Exercise:
Copy exactly, please, the lines of the data from its start through the line containing "stats(b + 1)".
[Extracted material — start]
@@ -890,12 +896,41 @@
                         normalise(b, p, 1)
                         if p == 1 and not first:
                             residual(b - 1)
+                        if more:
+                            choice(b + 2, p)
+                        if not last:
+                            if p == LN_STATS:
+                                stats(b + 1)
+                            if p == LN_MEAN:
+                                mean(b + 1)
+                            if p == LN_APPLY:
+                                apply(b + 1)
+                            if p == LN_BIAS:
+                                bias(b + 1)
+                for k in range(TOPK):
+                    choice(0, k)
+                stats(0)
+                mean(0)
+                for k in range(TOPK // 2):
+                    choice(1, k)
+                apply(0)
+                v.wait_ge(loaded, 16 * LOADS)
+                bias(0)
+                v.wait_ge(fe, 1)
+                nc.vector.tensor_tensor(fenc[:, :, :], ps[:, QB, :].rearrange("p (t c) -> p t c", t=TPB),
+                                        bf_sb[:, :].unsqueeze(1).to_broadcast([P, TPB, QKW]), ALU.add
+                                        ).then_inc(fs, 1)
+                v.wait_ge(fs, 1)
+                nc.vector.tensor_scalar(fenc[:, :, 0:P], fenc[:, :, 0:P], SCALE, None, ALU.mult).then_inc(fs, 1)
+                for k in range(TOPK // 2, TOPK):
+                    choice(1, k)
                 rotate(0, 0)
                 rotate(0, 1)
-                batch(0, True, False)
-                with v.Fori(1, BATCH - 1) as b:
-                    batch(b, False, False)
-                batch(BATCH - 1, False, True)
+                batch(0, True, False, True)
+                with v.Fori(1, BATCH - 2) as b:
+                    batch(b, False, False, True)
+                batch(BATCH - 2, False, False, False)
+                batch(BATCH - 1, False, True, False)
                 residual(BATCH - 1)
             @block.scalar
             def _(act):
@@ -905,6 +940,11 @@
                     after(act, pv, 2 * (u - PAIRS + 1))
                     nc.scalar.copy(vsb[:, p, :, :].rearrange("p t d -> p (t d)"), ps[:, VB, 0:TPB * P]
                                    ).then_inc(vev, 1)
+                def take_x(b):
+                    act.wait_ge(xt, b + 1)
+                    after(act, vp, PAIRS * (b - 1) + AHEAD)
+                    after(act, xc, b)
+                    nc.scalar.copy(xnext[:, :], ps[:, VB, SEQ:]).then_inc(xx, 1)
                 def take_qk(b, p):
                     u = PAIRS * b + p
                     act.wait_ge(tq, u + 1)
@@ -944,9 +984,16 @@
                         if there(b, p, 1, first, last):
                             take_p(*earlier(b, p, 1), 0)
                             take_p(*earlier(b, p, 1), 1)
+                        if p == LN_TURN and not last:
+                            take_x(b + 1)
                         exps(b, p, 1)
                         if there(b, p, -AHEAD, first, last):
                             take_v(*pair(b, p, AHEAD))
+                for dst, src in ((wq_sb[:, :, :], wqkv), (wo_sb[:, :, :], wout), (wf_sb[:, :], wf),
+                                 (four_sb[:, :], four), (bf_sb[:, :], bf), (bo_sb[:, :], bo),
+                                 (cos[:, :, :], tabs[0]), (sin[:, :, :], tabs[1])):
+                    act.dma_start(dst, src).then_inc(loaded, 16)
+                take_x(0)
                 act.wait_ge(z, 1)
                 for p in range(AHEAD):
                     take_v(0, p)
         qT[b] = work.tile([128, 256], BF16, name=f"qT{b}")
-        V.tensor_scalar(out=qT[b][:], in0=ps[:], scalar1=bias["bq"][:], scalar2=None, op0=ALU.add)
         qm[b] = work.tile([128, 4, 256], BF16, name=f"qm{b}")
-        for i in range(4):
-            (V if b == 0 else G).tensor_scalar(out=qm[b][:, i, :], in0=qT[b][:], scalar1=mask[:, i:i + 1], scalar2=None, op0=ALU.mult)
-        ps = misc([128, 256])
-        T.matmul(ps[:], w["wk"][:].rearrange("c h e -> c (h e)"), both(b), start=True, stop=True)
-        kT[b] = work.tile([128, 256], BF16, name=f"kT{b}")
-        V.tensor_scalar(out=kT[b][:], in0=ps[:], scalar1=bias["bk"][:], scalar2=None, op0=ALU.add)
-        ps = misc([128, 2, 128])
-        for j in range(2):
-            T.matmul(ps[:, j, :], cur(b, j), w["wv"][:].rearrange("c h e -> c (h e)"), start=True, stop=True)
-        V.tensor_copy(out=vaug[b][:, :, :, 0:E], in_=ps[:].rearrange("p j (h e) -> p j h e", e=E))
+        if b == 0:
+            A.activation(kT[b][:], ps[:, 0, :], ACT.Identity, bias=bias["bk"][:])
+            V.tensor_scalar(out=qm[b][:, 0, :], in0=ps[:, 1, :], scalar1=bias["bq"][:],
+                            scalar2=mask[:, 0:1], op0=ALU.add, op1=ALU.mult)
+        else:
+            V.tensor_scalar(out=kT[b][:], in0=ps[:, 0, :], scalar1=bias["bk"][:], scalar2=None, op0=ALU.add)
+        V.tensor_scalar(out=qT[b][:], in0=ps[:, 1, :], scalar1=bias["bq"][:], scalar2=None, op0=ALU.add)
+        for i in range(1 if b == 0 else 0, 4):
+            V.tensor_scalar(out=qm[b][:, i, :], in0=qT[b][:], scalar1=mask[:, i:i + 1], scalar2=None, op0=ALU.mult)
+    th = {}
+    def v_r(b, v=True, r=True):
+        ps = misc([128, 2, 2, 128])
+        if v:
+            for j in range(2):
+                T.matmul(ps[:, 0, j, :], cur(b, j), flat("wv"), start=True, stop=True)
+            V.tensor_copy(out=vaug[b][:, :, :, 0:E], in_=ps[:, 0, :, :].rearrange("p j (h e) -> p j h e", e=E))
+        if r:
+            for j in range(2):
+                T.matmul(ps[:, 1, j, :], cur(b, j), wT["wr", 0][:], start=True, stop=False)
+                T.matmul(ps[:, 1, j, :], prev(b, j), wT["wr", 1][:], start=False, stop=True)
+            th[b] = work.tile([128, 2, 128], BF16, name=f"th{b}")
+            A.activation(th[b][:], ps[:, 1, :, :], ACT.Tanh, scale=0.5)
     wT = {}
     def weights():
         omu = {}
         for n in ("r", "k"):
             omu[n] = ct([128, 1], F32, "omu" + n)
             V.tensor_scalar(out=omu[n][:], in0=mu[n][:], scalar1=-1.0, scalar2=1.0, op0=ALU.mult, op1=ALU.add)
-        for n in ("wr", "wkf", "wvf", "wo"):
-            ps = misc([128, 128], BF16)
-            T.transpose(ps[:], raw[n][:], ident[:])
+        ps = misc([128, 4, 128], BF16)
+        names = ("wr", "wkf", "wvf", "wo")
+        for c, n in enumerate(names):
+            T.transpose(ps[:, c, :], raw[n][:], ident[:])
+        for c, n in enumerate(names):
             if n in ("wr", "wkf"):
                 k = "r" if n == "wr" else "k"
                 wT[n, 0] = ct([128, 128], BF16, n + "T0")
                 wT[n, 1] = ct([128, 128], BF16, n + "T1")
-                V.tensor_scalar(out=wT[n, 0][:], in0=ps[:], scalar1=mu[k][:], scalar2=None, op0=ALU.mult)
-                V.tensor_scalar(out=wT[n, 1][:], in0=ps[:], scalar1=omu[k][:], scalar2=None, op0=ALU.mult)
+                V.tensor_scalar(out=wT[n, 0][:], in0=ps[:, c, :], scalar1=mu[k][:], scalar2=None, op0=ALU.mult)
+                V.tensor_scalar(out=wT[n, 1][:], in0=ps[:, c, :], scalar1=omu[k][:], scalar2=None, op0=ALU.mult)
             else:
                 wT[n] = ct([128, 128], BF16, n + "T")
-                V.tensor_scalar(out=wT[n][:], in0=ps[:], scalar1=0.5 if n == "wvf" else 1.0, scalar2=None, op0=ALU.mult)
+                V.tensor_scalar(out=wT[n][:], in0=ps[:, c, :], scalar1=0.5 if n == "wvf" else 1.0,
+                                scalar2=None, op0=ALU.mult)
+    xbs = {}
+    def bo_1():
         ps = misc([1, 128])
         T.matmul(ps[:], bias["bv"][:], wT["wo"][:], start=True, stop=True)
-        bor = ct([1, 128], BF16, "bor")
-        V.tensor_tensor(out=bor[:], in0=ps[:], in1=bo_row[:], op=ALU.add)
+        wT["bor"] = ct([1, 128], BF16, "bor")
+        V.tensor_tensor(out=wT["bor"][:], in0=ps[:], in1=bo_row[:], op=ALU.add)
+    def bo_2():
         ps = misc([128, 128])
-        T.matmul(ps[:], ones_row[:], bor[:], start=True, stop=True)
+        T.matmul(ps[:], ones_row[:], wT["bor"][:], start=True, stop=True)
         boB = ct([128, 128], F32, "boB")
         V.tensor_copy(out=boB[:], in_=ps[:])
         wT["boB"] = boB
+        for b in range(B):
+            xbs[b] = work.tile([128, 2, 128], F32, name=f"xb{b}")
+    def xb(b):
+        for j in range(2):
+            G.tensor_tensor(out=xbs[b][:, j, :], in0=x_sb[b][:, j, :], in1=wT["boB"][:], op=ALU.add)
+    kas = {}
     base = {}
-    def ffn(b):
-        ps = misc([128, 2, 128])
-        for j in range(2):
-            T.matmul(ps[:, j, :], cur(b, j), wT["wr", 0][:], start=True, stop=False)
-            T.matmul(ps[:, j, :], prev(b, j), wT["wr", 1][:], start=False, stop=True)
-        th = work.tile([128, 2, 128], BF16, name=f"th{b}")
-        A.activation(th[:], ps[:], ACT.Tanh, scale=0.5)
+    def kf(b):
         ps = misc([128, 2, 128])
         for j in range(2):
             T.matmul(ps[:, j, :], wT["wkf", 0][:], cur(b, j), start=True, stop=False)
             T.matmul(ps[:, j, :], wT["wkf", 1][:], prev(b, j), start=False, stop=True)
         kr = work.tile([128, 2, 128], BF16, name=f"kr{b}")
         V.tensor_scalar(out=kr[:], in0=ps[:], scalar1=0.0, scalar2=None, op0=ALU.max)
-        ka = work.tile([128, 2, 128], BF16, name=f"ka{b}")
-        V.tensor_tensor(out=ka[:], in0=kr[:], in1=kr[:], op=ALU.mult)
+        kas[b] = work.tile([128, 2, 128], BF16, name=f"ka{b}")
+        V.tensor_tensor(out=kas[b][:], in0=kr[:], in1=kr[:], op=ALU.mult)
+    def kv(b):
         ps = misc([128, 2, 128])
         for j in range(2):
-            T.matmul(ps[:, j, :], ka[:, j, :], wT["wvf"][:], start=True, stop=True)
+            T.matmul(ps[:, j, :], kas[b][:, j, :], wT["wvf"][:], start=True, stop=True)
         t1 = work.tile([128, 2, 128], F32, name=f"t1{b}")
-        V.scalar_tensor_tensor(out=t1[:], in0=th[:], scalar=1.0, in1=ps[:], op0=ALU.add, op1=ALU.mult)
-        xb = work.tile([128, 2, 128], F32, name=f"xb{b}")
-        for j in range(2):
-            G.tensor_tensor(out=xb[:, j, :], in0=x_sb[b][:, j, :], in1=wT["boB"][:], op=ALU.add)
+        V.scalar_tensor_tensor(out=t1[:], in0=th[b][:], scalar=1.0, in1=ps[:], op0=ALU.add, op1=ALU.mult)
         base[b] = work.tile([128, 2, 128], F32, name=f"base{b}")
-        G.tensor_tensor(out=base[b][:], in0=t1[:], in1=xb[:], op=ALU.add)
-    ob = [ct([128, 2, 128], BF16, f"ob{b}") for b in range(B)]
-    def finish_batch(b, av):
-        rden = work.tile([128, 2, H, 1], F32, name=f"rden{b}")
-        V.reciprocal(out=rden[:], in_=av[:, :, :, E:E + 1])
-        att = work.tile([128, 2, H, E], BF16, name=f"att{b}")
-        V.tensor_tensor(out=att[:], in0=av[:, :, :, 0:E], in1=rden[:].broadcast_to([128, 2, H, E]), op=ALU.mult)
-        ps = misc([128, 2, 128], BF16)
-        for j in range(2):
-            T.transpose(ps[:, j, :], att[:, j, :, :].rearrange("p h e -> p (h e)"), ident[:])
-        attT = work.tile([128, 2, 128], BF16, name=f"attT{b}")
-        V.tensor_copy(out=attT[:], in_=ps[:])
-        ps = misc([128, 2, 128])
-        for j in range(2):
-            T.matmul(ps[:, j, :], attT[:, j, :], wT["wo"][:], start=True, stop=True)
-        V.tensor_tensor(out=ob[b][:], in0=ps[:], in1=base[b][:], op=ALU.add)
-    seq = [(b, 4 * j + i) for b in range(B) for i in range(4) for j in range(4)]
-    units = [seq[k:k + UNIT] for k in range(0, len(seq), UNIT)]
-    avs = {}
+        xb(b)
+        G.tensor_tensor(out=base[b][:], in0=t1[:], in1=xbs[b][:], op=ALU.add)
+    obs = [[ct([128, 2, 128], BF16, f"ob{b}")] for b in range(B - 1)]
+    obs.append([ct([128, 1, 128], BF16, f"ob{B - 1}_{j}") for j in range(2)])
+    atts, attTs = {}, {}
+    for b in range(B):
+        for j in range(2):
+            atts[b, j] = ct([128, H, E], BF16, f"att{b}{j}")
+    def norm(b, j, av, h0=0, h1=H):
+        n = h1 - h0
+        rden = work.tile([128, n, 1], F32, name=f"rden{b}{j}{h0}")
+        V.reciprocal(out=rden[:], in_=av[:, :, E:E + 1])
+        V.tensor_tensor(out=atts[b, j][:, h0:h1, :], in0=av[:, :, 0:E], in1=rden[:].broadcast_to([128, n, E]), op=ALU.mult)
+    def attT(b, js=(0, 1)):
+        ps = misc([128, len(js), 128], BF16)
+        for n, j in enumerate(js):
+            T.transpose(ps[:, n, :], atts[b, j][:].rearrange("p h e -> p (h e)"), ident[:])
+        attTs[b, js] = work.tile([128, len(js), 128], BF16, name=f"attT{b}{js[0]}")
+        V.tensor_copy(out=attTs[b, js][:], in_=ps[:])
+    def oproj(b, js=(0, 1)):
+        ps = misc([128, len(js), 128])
[Extracted material — finish]
Reply to the exercise:
@@ -890,12 +896,41 @@
                         normalise(b, p, 1)
                         if p == 1 and not first:
                             residual(b - 1)
+                        if more:
+                            choice(b + 2, p)
+                        if not last:
+                            if p == LN_STATS:
+                                stats(b + 1)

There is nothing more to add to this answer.